Right now, I am alone in a hotel room somewhere. Mr. Mister is out and about with his friends from high school so I’m going to take advantage of my official “me time” for this year. I gotta say, this month has been a real test of my sanity. I have things I need to get off my chest that I only feel comfortable sharing with the internets.
Previously, I mentioned that my husband never jokes about ending our marriage as I do. Even before getting married, never did he utter anything about ending our relationship. You can only imagine my disbelief when earlier this month, he opened up a conversation about us getting an annulment.
Monday night, I was working when he casually called my attention and said, “…I think we should go our separate ways.”. I had to ask again since I was busy with work and not really paying attention. He repeated himself and added that he felt like our marriage isn’t working out and we should probably consider having our marriage annulled. The guy also admitted to being attracted to another woman.
I had to end my shift early because of this. We’ve known each other for over 10 years (married for 7) and infidelity wasn’t a cause of any of our fights. I never thought this would happen to me, us. I didn’t know how to act. There were no tears from either of us at first, plus it took a while for me to process my emotions. I started with three questions:
- Why? (This is where he admitted his attraction with a much younger woman among other things.)
- Is she pregnant? (No.)
- Did something happen between you two? (No.)
I would have walked away if he got the girl pregnant, but they were not even in a relationship yet, let alone had sex. Although he confessed his feelings for her, including his plans for an annulment, a few days prior to us having “the talk”. He felt more comfortable opening up to a woman he’s only known for two months instead of me. If I’m being honest, that part was the most hurtful in this ordeal. A close second was when I asked him if he loves her, and he said, “I think so.”.
Also, for the longest time, we agreed about not having kids due to several reasons (that I’d probably talk about in another post). And then out of the blue, this woman got him thinking about making babies. What. The. Fuck. At that moment, I thought if this is really the end then what’s stopping me from being angry with him and the situation we’re in. God help me, I don’t want to attack men, but after listening to everything he had to say, he was thinking with his penis.

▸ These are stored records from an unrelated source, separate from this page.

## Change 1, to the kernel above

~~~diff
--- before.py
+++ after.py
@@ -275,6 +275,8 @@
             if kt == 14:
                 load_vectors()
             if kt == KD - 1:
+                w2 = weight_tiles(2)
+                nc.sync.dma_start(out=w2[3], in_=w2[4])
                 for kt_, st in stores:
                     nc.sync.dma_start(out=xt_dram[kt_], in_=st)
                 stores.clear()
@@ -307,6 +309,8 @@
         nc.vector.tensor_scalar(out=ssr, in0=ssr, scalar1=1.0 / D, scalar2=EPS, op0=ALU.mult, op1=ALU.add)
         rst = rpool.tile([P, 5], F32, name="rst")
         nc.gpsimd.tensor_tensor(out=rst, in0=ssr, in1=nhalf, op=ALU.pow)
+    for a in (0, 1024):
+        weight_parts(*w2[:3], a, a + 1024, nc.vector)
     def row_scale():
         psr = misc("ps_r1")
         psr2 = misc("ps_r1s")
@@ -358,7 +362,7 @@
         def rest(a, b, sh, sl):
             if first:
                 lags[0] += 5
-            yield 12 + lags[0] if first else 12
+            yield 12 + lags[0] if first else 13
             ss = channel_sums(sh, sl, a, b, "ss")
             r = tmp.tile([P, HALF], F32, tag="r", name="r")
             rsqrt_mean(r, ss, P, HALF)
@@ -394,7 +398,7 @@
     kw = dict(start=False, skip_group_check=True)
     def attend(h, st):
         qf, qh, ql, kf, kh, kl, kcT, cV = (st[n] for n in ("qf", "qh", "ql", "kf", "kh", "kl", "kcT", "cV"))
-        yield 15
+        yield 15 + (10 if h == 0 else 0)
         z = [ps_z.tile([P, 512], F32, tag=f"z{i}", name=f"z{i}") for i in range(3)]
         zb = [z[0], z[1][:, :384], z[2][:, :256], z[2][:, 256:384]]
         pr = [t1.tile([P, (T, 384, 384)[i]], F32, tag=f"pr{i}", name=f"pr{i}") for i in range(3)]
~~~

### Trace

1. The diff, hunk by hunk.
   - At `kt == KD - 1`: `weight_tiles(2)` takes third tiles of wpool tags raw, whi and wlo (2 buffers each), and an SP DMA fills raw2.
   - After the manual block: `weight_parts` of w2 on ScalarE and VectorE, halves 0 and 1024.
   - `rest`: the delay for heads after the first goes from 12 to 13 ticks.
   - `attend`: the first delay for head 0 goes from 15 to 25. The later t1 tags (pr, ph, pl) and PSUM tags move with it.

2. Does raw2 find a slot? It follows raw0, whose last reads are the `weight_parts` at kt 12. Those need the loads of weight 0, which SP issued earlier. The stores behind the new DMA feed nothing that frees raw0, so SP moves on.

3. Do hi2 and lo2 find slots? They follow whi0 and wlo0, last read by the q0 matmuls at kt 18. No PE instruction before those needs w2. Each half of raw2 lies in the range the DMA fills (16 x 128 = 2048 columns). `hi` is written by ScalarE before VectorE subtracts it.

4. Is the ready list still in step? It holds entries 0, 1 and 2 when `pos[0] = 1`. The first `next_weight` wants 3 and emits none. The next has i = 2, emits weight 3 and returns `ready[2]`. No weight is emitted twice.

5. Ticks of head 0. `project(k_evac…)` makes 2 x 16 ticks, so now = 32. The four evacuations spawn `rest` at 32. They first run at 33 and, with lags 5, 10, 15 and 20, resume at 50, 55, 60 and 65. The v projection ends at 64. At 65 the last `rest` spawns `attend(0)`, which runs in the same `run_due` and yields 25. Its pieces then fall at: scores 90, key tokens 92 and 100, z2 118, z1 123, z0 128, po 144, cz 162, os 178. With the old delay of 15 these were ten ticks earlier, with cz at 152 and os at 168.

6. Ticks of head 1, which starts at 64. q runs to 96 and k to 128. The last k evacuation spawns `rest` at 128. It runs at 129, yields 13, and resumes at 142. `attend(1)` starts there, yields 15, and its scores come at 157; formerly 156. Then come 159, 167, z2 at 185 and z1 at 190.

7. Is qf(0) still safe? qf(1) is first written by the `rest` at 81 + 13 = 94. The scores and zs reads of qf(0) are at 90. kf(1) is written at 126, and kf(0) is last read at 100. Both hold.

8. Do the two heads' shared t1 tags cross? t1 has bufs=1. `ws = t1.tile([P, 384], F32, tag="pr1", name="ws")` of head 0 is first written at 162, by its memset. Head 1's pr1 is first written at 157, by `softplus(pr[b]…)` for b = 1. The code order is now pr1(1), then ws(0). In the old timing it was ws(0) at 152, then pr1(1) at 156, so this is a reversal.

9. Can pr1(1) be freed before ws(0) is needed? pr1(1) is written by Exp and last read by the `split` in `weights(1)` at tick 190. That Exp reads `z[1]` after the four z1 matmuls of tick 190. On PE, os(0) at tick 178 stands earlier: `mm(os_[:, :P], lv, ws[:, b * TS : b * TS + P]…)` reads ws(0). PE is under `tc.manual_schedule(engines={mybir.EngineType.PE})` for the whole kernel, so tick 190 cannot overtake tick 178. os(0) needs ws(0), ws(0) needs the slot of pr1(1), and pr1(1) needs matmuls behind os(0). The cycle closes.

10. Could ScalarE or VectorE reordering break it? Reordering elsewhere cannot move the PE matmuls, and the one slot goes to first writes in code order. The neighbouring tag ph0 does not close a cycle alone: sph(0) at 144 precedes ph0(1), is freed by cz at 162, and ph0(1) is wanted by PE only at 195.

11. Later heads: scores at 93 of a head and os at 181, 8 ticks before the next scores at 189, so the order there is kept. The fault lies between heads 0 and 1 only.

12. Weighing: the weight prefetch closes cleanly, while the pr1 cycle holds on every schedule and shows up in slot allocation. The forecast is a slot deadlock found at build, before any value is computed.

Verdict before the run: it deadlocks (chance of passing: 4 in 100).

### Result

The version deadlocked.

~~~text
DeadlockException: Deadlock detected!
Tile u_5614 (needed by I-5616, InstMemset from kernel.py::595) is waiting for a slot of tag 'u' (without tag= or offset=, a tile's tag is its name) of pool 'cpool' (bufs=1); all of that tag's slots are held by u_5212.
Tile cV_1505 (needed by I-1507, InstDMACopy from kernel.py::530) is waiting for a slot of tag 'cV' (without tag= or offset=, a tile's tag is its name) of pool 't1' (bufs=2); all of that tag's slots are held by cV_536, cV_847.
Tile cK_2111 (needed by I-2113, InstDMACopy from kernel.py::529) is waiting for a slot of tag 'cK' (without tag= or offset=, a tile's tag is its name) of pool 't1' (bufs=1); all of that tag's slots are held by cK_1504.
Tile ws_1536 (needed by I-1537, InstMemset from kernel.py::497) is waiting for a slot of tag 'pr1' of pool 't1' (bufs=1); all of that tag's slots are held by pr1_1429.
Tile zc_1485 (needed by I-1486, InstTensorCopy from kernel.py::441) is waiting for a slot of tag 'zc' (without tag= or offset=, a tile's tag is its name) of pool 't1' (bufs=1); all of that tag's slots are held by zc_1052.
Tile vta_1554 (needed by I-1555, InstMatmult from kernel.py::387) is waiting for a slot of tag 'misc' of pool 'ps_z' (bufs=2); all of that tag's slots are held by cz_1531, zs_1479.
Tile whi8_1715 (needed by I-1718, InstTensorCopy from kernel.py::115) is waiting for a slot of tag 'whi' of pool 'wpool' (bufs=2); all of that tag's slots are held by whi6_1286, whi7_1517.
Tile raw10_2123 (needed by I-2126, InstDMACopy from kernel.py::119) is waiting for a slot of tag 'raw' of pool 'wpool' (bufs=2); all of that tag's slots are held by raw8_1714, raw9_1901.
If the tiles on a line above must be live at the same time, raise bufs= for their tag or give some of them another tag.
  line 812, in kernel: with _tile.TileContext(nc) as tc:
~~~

Simply put, he wants some fuck but I don’t seem to give a fuck. Good Lord, I don’t even go to church but are all heterosexual males born this way? Out of curiosity, I asked him what he liked about her and he said: her voice, clear skin, butt, and according to him, she excels at work. Although, he admitted I was prettier when I was her age. Yep, the other girl is much younger than me. Disgusting.
WTF just happened
The entire situation was so freaking ridiculous, I cannot believe it actually happened. Spoiler alert: we’re still together. He started with big dick energy and cried in the end. I have no idea what specifically made him cry. All I did that night was talk. I didn’t hold anything back with my thoughts from the day we met up to that moment. I guess it’s my brutal honesty that destroyed his penis mindset. The thought of starting over scares me but it’s not like I’m going to die if my marriage ends. We’re okay now though I made it clear that should this happen again, it’s definitely over between us.
He has no history of cheating (that I know of) which is why giving him another chance makes sense to me. I’ve read the actual emails he sent to the other woman and they were mildly insulting and confusing as shit. To summarize, my husband’s first email was to confess his intentions and ask if she feels anything for him. His second email was to let her know that we still love each other and decided to stay together. She did not respond to either of those, which could mean all sorts of things. I wish she replies whenever she gets her feelings sorted.
I still don’t fully trust my husband. Honestly, I don’t think I can anymore. I cannot get over his reasoning that he did what he did just because he felt unloved and I need to change for the better. I wasn’t ecstatic all the time about our marriage but I didn’t turn to other men FFS. He’s selfish and greedy and he knows it. At the back of my mind, I’m paranoid as to when the next fuck up is going to happen.
Anyway, he wants to stay married acting like nothing happened, fine I guess. But I’m scarred for life. Sometimes, I can’t help but miss being single and free. You know what, we’ll see how it goes.
To all cheaters or soon-to-be cheaters, fuck y’all.